InkHive — Documentation

Table of contents


Purpose & problem solved

InkHive addresses the common marketing problem of scaling high-quality, cross-channel content from a single idea. It automates generation, organizes drafts, and provides a reliable publishing pipeline so teams can:

  • Produce a publish-ready blog post, SEO metadata, social posts, and newsletter copy from one seed idea.
  • Track progress and edits in a realtime UI.
  • Publish reliably with retries and per-platform error reporting.

Who benefits:

  • Content marketers needing consistency across channels.
  • Agencies producing many variations from limited briefs.
  • Startups automating content workflows with auditability.

Quick overview (no repo steps)

This section summarizes how components interact without repo-level onboarding commands.

  1. User creates a content project in the UI (topic or article text).
  2. The frontend writes a contentProjects document into Convex and triggers a durable Inngest workflow content/generate.
  3. Inngest's contentPipeline orchestrates AI generation (blog → social/email/SEO) and writes outputs back to Convex.
  4. UI subscribes to Convex and shows per-job progress and generated drafts.
  5. When the user requests publish, the frontend triggers content/publish, and Inngest runs publishContent to publish in parallel to chosen platforms.

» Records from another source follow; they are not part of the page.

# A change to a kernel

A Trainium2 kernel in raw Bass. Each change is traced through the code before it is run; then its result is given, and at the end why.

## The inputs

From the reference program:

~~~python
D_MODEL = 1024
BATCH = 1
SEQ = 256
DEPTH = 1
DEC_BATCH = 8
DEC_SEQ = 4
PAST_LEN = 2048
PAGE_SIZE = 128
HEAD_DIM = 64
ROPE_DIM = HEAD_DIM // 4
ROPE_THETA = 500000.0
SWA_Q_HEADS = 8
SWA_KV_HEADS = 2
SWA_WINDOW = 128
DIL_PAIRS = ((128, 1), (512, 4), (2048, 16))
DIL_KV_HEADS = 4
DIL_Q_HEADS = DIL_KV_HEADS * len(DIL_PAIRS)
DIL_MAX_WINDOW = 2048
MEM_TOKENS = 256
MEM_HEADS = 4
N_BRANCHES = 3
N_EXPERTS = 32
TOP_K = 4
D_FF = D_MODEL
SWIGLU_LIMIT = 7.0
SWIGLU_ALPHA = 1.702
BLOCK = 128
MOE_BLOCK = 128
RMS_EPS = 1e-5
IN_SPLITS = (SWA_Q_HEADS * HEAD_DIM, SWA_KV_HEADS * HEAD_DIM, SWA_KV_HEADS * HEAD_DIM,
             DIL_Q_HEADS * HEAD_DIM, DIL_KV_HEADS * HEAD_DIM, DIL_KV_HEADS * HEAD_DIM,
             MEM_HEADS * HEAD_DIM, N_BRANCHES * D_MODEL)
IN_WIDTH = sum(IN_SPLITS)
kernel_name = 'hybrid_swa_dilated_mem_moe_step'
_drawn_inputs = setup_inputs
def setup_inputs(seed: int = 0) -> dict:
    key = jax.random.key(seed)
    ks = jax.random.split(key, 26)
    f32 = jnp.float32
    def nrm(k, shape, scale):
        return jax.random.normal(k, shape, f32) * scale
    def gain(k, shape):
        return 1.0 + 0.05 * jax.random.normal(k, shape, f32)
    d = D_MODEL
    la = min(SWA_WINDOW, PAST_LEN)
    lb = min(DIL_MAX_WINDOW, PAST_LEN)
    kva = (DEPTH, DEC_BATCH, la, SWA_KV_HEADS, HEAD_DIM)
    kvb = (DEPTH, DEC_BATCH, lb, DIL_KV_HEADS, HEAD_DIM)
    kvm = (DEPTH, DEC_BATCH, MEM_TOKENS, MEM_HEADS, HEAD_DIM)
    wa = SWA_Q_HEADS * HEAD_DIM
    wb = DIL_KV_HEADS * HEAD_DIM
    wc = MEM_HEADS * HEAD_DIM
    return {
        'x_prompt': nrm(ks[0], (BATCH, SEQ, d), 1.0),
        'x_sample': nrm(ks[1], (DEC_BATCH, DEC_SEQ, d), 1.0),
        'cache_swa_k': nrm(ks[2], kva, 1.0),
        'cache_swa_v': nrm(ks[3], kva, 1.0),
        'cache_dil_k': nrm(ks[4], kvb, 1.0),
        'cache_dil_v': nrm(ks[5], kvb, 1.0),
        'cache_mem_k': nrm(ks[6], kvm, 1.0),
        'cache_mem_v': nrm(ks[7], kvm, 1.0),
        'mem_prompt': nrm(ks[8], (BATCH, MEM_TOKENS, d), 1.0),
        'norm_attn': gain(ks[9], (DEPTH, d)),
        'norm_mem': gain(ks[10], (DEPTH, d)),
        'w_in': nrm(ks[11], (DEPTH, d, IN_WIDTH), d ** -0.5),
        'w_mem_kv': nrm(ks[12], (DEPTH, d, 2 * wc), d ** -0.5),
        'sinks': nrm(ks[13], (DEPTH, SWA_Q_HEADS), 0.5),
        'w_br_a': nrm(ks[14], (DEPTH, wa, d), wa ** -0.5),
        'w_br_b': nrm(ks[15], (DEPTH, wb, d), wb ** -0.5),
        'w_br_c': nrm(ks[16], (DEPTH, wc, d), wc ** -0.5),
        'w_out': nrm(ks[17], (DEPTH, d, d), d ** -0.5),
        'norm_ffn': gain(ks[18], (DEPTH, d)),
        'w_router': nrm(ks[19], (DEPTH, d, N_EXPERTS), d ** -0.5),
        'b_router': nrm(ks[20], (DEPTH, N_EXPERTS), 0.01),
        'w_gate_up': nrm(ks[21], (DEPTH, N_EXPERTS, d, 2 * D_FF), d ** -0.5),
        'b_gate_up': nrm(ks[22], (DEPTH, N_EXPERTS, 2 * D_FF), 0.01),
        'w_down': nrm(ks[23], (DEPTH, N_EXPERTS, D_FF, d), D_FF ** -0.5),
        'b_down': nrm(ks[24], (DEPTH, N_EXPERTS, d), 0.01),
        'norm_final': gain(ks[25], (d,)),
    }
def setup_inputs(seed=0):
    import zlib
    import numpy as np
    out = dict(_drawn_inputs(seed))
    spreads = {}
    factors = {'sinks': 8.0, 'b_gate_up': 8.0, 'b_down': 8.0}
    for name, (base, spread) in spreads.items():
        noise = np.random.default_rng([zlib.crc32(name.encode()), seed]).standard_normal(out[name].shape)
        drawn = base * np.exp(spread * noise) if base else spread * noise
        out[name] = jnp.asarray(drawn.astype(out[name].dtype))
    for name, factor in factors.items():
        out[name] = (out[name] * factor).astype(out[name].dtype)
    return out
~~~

System design & architecture

High-level components:

  • Frontend: Next.js (app router) — UI, Clerk auth, minimal server routes for uploads and triggering Inngest.
  • Realtime data & transactional API: Convex — holds contentProjects, job statuses, errors, published history.
  • Orchestration: Inngest — durable, observable execution for multi-step AI tasks and parallel publishing.
  • AI engine: Google Generative AI — used in Inngest steps to generate natural language artifacts.
  • Integrations: Resend (email), and social publishers under lib/publish/.

Design rationale:

  • Convex for fast real-time UX and simple serverless data model with indexes.
  • Inngest for complex background orchestration: retries, step-wise logging, parallelism, and observability.

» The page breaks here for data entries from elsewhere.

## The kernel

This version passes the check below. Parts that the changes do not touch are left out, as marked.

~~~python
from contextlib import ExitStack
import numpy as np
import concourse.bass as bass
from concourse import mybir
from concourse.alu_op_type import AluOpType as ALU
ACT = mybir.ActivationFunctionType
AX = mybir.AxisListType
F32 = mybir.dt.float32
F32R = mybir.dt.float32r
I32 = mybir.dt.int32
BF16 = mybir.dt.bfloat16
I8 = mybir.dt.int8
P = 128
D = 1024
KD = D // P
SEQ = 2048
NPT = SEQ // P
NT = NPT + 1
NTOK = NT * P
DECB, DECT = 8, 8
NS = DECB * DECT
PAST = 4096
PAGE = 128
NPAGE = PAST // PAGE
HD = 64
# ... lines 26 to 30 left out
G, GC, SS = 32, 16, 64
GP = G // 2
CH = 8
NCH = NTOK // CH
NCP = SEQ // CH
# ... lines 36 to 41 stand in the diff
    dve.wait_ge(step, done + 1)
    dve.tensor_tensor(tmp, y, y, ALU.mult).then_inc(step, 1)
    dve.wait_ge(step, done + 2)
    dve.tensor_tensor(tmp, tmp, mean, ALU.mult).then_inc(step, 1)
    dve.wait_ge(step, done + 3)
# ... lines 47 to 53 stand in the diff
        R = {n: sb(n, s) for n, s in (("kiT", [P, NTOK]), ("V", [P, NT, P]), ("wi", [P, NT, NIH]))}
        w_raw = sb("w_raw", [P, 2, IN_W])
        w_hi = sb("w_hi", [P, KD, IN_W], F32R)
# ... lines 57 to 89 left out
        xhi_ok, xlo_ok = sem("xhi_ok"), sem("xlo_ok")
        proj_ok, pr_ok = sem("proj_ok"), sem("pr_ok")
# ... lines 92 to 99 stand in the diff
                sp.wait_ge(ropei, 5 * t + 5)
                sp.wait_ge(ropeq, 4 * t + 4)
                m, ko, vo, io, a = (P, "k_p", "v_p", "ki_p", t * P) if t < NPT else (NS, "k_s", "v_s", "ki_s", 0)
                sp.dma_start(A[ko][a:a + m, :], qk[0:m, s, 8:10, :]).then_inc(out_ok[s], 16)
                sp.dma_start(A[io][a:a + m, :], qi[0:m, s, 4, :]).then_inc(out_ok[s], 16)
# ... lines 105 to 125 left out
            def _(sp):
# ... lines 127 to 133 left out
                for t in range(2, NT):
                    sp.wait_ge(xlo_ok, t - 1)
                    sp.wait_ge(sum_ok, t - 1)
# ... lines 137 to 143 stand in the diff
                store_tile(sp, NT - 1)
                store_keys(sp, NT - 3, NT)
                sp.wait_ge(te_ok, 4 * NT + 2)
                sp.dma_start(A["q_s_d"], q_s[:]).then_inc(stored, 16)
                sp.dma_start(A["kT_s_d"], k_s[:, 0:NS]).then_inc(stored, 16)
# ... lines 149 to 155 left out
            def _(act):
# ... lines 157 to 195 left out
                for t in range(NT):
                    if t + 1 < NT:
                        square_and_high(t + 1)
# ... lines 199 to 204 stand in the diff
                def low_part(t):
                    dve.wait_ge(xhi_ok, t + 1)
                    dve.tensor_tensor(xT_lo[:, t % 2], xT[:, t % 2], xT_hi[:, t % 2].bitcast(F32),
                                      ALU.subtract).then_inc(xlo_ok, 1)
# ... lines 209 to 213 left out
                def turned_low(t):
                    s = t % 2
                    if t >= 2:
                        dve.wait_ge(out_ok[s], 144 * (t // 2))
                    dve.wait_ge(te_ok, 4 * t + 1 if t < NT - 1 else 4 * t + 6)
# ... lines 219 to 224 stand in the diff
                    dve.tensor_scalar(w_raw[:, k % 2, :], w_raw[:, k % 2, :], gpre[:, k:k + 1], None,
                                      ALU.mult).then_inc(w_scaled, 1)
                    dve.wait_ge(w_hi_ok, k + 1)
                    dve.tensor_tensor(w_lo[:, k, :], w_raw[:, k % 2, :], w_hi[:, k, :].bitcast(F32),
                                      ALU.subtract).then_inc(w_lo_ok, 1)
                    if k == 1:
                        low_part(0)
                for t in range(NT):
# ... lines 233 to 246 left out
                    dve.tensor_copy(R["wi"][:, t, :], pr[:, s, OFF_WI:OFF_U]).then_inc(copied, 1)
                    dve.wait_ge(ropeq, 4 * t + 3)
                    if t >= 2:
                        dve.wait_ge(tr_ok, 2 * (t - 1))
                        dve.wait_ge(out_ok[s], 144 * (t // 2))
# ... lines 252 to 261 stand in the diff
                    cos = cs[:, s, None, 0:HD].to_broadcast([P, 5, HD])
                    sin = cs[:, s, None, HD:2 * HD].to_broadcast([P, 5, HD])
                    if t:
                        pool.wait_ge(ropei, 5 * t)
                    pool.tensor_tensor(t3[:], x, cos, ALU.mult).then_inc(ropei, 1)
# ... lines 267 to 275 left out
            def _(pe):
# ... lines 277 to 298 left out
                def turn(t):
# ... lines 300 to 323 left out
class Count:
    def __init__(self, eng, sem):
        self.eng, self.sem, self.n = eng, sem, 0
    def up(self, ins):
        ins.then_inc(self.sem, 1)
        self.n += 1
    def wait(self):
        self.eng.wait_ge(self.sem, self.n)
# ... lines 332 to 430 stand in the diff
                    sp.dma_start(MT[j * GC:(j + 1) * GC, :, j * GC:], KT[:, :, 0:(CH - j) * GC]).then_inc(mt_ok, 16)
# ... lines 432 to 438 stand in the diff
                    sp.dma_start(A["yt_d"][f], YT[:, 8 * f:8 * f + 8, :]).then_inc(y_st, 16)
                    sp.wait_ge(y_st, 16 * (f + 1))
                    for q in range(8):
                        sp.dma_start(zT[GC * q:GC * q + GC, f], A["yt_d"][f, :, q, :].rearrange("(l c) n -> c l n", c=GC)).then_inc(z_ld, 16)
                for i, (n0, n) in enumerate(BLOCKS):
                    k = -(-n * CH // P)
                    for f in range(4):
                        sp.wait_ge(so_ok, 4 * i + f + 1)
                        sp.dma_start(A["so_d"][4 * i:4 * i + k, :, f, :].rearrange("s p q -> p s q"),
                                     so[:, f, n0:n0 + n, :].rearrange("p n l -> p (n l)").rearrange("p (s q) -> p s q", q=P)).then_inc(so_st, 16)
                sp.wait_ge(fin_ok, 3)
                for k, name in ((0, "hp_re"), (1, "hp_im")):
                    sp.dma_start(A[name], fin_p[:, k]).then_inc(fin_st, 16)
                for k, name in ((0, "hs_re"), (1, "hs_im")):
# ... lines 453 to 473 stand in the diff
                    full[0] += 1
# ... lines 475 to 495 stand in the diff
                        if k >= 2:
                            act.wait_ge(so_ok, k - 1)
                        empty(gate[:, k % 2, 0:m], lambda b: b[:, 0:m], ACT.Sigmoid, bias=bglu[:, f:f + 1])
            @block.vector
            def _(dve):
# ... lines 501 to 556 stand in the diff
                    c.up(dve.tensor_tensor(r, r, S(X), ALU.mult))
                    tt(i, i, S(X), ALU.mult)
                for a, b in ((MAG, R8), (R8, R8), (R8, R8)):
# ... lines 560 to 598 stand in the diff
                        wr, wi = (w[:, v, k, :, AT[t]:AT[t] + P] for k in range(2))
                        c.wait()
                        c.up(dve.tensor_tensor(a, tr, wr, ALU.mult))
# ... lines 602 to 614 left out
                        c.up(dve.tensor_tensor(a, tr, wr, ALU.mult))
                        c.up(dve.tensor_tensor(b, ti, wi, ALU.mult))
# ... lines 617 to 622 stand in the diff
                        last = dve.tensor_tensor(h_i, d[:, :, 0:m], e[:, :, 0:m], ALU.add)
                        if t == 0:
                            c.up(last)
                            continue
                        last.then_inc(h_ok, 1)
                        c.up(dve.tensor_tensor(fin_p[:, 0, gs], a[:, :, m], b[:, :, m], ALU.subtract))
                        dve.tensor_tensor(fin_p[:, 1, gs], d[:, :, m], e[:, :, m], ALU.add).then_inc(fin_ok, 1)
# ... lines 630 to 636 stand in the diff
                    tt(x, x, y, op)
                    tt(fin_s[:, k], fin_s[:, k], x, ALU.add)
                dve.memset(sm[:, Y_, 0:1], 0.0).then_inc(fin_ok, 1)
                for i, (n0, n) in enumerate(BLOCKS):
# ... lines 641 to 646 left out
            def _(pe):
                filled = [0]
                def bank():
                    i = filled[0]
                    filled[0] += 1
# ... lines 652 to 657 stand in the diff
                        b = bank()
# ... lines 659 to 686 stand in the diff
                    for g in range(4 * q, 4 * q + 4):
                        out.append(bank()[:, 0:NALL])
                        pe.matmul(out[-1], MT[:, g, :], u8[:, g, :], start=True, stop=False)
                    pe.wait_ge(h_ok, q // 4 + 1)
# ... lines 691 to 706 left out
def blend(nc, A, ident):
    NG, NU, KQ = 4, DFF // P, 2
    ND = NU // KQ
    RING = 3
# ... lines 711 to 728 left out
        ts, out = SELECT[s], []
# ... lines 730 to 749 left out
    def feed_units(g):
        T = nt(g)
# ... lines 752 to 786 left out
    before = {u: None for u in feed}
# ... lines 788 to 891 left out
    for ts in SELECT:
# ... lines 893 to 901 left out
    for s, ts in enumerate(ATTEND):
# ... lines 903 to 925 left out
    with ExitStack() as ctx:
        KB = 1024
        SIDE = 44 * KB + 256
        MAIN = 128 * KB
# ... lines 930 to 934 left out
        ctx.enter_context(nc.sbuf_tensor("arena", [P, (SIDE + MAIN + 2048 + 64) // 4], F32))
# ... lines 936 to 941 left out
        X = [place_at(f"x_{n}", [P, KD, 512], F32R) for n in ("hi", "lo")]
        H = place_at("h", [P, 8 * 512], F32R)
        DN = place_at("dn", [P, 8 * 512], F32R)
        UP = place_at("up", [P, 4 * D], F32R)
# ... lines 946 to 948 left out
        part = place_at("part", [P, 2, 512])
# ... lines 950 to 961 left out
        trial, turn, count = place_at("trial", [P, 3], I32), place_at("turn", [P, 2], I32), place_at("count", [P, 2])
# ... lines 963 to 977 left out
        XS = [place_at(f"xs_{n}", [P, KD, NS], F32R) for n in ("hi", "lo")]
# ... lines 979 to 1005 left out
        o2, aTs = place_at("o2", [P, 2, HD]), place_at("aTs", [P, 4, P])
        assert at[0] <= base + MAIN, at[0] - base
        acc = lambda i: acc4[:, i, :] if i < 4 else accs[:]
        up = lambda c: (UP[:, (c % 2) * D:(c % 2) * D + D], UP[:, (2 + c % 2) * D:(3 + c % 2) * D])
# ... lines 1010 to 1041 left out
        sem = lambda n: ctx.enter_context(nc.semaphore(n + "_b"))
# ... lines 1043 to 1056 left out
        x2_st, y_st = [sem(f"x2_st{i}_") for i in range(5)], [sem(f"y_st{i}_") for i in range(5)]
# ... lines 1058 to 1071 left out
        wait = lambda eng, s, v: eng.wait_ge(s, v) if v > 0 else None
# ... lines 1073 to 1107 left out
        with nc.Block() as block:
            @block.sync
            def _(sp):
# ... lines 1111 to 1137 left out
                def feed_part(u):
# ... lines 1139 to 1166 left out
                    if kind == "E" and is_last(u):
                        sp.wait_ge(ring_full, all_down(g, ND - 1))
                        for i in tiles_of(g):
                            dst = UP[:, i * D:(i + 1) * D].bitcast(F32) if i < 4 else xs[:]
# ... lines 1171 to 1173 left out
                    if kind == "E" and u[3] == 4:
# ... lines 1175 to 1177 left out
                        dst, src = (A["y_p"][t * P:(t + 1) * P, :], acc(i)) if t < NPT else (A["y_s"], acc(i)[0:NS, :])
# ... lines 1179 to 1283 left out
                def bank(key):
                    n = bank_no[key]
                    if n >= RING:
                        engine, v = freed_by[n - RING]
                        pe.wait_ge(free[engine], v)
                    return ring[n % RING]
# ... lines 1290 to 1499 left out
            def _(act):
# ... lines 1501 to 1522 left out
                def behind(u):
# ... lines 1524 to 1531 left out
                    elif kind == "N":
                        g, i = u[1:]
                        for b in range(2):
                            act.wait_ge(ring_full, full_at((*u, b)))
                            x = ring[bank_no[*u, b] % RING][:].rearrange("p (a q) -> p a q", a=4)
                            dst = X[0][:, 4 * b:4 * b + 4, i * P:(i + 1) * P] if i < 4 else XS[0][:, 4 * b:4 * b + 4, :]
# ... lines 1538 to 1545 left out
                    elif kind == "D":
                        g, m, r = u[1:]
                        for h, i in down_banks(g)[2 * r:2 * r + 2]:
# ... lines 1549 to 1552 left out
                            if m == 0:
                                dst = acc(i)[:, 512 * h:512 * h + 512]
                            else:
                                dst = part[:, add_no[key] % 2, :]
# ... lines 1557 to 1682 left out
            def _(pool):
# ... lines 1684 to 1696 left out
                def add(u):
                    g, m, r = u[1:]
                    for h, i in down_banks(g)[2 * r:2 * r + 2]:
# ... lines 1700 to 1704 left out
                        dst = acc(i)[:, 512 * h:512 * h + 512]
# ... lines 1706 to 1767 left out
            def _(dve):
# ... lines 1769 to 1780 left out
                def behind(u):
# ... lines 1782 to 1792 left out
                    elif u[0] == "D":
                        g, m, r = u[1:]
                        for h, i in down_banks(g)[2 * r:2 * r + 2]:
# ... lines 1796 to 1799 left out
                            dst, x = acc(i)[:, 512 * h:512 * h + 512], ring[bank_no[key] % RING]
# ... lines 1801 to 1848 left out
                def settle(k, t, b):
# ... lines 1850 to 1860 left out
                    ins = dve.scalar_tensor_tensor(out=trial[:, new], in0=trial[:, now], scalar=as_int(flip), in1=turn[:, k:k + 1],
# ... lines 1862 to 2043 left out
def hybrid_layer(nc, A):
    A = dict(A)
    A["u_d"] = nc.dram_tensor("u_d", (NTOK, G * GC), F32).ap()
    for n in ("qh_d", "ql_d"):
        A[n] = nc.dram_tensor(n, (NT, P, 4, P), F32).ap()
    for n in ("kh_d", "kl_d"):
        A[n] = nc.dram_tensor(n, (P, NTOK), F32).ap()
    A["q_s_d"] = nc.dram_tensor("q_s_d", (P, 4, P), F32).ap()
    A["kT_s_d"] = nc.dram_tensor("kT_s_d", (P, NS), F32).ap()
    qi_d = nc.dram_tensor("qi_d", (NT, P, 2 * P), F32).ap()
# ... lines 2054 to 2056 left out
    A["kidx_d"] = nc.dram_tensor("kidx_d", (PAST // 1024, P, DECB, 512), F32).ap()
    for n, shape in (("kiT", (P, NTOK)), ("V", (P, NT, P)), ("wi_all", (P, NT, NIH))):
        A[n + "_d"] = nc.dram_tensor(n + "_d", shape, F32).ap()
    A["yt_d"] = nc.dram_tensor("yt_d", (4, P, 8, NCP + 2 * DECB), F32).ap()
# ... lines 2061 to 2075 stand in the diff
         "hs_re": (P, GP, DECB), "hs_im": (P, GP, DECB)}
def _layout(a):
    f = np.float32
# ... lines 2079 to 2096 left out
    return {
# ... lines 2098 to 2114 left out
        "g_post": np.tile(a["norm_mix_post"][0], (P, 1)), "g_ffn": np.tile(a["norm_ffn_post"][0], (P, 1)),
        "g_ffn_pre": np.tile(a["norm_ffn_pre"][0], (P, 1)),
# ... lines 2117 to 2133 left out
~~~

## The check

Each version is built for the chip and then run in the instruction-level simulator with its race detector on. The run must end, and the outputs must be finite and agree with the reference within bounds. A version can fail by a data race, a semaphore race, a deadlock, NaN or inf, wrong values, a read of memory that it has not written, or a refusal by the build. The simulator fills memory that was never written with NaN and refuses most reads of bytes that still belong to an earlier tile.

Sequence diagram (conceptual):

  • [UI] -> (Convex.createProject) -> [Convex]
  • [UI] -> (POST /api/trigger-inngest) -> [Next API] -> (inngest.send)
  • [Inngest] -> (contentPipeline) -> [AI steps] -> (Convex.save*) -> [Convex]
  • [UI] subscribe -> [Convex] updates
  • [UI] publish -> (POST /api/trigger-inngest publish) -> [Inngest.publishContent] -> [Platforms]

Note: Replace sequence diagram with an SVG in public/architecture.svg for visual docs.


Detailed agents & workflows

This section documents each Inngest function, its triggers, inputs, outputs, and failure semantics.

contentPipeline (inngest/functions/content-pipeline.ts)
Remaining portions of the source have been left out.